En Turquie, comment le régime d’Erdogan a bâti un capitalisme de connivence
En moins d’un quart de siècle, la formation islamo-conservatrice du président turc, Recep Tayyip Erdogan, a donné les clés de l’économie du pays à un cercle restreint issu d’une classe d’affaires loyale et de relations clientélistes.
Il n’imaginait certainement pas provoquer, en pareil contexte politique déjà suffisamment troublé, une telle vague d’indignation. Lorsque Gökhan Günaydin, député et vice-président du groupe parlementaire du Parti républicain du peuple (CHP), principal parti d’opposition de Turquie, brandit devant ses pairs à l’Assemblée, le 12 mars, à Ankara, une pancarte sur laquelle figurent 15 portraits d’hommes et de femmes, tous membres du directoire du géant et fleuron national Turkish Airlines, l’auditoire fait comme si de rien n’était. Quelques applaudissements viendront timidement clore une intervention où il aura été question de beaucoup de chiffres et d’argent. Et puis rien, aucune réaction.

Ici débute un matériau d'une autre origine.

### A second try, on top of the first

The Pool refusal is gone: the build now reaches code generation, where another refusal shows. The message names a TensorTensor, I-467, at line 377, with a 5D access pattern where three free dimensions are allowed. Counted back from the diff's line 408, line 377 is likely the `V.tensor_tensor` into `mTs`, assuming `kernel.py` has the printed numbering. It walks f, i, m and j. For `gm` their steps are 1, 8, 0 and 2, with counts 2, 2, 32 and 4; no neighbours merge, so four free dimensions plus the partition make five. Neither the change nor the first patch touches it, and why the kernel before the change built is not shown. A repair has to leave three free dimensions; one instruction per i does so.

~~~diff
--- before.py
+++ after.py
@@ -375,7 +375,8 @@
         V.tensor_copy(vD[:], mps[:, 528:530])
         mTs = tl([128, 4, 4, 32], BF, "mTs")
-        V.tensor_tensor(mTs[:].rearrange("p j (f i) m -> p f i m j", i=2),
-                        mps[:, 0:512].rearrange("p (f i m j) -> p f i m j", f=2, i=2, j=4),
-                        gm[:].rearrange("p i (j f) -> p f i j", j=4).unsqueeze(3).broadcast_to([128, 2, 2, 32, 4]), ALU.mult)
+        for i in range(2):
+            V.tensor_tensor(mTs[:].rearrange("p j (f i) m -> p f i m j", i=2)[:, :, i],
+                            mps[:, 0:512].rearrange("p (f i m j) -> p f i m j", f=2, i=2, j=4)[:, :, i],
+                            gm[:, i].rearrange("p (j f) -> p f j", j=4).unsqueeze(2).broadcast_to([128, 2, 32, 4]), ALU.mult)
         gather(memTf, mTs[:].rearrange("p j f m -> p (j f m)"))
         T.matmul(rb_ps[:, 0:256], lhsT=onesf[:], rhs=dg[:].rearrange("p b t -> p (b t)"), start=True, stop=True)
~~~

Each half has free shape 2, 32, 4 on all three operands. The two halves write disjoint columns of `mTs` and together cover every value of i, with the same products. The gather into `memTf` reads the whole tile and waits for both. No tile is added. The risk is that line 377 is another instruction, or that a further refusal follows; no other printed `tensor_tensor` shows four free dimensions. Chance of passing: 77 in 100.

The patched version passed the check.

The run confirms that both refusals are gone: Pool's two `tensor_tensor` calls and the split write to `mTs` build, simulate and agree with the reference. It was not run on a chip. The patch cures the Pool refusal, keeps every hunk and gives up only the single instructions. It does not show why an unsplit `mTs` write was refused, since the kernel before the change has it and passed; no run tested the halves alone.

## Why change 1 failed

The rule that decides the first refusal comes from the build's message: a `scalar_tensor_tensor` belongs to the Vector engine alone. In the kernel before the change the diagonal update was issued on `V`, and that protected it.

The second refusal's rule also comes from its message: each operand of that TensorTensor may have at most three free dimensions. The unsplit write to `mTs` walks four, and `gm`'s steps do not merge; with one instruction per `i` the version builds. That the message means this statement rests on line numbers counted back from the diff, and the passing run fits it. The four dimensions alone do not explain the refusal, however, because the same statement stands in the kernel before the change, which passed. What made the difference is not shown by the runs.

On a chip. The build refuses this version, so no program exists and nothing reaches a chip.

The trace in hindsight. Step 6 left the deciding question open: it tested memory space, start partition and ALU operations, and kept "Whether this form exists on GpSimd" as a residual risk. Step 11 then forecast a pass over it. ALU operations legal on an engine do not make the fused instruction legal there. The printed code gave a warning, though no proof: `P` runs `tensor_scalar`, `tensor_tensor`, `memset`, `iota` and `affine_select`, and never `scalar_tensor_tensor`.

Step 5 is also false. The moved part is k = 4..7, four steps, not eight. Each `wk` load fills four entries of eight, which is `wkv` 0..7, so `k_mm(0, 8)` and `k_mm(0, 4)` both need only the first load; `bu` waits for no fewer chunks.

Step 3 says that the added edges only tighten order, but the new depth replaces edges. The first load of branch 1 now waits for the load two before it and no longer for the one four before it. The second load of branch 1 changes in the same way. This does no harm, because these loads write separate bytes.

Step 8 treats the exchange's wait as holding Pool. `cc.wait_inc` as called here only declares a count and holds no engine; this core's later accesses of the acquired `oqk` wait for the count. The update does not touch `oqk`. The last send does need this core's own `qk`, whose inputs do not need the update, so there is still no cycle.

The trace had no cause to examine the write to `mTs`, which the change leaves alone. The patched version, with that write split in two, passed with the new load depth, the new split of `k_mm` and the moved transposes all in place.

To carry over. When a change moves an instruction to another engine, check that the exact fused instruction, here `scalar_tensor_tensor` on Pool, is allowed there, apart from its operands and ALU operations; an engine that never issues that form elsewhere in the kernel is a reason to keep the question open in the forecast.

L’effet aura lieu ailleurs. En quelques jours, les images de cette prise de parole seront visionnées par des centaines de milliers d’internautes. Celles-ci montrent l’élu d’Istanbul égrener des noms, des postes et le montant des émoluments accordés par la compagnie aérienne. Plus de 40 000 euros de salaire mensuel pour les plus hauts cadres, soit dix ans de revenus cumulés pour un retraité turc, a calculé le député, diplômé de droit et d’économie. Selon ses dires, la compagnie publique débourse plus de 400 000 euros par mois, indemnités comprises, pour les 15 dirigeants. Une somme non négligeable, comparée au salaire minimum turc, qui s’élève à 33 030 livres turques brut par mois (617 euros brut), perçu par près d’un salarié sur deux.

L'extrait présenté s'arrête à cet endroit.